From: In vivo imaging of mitochondrial DNA mutations using an integrated nano Cas12a sensor

a Confocal imaging of subcellular localization of InCasor in HepG2 cells after treated with 50 nM InCasorCyt C apt+ or InCasorCyt C apt-. InCasor were labelled with Cy5 (red), mitochondrial were stained with TOMM20 antibody (green). Scale bar: 25 μm. b The Pearson’s correlation coefficient (PCC) of InCasor and mitochondrial were statistically analyzed by Fiji. Data are expressed as mean ± SD (n = 3 biologically independent experiments). c Bio-TEM of HepG2 cells treated with Au NPs labelled InCasorCyt C apt+ or InCasorCyt C apt-. d Proteinase protection assay and western blots showing successful delivery of Cas12a into mitochondria. HepG2 cells were incubated with 50 nM InCasorCyt C apt+ or InCasorCyt C apt- for 6 h. After incubation, 20 μg of isolated crude mitochondrial fraction was treated with 50 μg/mL proteinase K for 30 min on ice, followed by western blotting. 20 μg of crude mitochondrial fraction w/o proteinase K treatment was used as control. e Schematic (left) of InCasor for mitochondria targeting in living HepG2 cells by fluorescent ribonucleoprotein consisting of synthesized fluorescent crRNA and Cas12a. Confocal imaging (right) of subcellular localization of Cas12a RNP in HepG2 cells after treated with 50 nM InCasorCyt C apt+ or InCasorCyt C apt-. Cas12a protein was labelled with Cy5 (purple), crRNA was labelled with FITC (green), and mitochondrial were stained with Mito-Tracker (red).
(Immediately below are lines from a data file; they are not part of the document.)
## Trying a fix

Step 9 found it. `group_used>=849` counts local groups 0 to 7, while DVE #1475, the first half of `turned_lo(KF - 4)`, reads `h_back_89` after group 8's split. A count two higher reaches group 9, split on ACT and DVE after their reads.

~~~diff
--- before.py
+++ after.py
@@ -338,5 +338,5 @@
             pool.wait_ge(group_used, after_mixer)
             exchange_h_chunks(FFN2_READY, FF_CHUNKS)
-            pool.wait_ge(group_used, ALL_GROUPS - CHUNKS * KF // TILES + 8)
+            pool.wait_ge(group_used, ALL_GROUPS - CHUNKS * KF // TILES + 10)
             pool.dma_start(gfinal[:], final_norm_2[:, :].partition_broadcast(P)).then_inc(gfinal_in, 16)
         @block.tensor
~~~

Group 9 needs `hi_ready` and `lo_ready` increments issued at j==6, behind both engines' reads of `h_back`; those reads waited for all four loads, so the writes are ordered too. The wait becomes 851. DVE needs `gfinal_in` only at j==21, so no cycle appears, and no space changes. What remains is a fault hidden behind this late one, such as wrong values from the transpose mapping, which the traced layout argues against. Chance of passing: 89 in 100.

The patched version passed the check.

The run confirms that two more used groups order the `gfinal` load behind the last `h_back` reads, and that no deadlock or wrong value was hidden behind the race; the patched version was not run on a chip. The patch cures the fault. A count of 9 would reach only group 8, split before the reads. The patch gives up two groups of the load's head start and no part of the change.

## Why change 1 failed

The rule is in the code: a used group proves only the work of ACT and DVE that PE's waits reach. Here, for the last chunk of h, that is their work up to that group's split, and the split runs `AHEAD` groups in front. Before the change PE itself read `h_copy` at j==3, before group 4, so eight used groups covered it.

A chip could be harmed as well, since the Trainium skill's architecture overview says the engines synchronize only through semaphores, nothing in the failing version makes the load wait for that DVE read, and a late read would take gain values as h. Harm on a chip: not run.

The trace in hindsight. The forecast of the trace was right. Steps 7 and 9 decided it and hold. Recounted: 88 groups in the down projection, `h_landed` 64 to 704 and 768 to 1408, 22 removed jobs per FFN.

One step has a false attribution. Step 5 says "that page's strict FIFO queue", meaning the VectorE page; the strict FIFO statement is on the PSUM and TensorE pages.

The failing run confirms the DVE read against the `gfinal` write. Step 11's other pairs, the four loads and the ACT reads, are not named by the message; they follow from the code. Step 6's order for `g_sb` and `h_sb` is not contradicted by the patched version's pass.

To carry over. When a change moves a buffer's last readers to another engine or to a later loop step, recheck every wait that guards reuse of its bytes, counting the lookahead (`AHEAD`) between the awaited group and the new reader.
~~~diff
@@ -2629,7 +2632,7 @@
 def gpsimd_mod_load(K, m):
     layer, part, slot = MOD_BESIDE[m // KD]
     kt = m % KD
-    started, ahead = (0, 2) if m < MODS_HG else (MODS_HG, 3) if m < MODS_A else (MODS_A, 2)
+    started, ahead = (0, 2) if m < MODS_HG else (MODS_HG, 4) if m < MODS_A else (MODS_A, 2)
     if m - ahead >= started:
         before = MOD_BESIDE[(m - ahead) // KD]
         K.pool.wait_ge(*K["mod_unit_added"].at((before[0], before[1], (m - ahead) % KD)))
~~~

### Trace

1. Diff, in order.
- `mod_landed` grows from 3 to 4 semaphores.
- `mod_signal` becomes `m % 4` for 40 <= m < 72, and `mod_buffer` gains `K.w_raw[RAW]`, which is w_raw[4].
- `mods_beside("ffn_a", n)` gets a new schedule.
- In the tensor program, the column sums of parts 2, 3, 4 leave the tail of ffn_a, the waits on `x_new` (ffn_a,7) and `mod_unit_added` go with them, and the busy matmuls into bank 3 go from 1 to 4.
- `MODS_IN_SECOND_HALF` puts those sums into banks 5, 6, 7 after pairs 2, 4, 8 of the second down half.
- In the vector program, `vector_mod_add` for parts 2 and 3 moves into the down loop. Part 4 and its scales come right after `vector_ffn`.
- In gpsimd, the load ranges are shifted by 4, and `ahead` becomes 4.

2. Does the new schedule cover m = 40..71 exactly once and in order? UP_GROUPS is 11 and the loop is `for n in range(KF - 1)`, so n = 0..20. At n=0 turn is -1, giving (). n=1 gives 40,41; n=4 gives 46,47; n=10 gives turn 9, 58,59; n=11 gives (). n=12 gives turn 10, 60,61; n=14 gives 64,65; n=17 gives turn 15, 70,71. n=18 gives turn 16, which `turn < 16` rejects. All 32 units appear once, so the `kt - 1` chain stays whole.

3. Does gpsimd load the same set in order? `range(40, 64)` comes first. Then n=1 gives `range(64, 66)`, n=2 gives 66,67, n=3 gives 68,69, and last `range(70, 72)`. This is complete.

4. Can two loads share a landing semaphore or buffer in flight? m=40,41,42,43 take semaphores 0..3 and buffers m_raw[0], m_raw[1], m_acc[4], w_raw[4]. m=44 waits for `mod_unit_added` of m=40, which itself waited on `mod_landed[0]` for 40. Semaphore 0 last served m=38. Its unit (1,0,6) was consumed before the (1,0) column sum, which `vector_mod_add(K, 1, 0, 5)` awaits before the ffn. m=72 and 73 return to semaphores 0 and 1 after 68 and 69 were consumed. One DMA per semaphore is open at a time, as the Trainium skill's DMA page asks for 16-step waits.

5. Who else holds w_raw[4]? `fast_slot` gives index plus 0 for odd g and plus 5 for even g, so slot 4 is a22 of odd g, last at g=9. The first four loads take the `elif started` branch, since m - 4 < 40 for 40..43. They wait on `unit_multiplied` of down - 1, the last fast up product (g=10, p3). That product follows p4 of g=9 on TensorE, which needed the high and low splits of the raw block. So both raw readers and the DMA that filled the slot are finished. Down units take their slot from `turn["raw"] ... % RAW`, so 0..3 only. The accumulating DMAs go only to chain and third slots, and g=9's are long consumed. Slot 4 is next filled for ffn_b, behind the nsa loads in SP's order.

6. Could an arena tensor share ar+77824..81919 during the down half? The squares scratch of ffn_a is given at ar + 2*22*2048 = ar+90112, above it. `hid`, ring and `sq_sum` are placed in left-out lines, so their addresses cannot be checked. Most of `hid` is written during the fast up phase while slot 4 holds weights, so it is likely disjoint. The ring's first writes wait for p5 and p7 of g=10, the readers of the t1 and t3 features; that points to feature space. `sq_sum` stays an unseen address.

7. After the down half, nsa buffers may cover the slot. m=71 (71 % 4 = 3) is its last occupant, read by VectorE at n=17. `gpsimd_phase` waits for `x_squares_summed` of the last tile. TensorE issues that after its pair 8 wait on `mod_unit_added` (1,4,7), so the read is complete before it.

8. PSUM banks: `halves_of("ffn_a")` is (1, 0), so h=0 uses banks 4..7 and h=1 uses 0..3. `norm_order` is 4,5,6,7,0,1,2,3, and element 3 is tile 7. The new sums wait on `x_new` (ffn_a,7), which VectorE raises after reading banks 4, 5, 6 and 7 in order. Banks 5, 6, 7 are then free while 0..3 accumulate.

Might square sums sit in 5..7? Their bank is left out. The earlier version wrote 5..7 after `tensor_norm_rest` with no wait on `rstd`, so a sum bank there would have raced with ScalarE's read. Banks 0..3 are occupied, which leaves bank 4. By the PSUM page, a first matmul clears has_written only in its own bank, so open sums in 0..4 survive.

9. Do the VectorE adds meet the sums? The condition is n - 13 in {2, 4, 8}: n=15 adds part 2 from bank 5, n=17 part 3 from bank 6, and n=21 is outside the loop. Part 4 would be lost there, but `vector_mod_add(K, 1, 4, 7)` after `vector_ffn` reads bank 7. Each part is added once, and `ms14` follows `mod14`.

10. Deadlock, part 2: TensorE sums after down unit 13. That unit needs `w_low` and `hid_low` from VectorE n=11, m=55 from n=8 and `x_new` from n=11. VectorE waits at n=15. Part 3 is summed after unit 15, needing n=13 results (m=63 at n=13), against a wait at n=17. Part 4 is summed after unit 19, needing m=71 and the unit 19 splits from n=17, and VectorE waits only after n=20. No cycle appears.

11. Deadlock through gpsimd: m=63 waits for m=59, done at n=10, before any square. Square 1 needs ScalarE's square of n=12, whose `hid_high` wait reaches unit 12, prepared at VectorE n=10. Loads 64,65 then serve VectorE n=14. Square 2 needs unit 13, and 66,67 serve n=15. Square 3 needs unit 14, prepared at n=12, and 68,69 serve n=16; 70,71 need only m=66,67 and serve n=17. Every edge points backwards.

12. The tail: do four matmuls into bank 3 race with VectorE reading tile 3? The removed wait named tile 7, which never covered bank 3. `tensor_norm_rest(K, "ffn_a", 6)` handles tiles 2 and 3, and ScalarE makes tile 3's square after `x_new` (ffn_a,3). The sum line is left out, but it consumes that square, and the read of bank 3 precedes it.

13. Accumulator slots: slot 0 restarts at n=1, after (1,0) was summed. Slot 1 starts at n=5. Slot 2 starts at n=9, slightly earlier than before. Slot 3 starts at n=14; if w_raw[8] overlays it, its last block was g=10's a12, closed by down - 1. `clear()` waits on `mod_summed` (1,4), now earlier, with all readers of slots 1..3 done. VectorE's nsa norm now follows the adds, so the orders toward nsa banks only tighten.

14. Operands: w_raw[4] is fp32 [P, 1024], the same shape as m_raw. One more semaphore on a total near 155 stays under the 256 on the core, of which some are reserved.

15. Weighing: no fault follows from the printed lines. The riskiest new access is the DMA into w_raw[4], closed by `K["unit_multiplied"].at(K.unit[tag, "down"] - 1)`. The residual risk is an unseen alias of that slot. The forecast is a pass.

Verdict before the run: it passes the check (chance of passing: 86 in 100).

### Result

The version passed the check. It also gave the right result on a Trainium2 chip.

Scale bar: 25 μm. f Fluorescence microscopy images of JC-1-labeled HepG2 cells treated with 50 nM InCasorCyt C apt+ or InCasorCyt C apt- probe at 37 °C for 6 h; scale bar: 50 µm. g Fluorescence microscopy images of Calcein AM-labeled HepG2 cells treated with 50 nM InCasorCyt C apt+ or InCasorCyt C apt- probe at 37 °C for 6 h; scale bar: 200 µm. h Semiquantitative statistics of mitochondrial membrane potential (Δϕm) measurements and mitochondrial permeability of HepG2 cells after different treatments. Data are analyzed by two-sided Student’s t-test and shown as mean ± SD. For a, c, d, e, and h, the experiments were repeated three times independently. Source data from (b, d, and h) are provided as a Source Data file.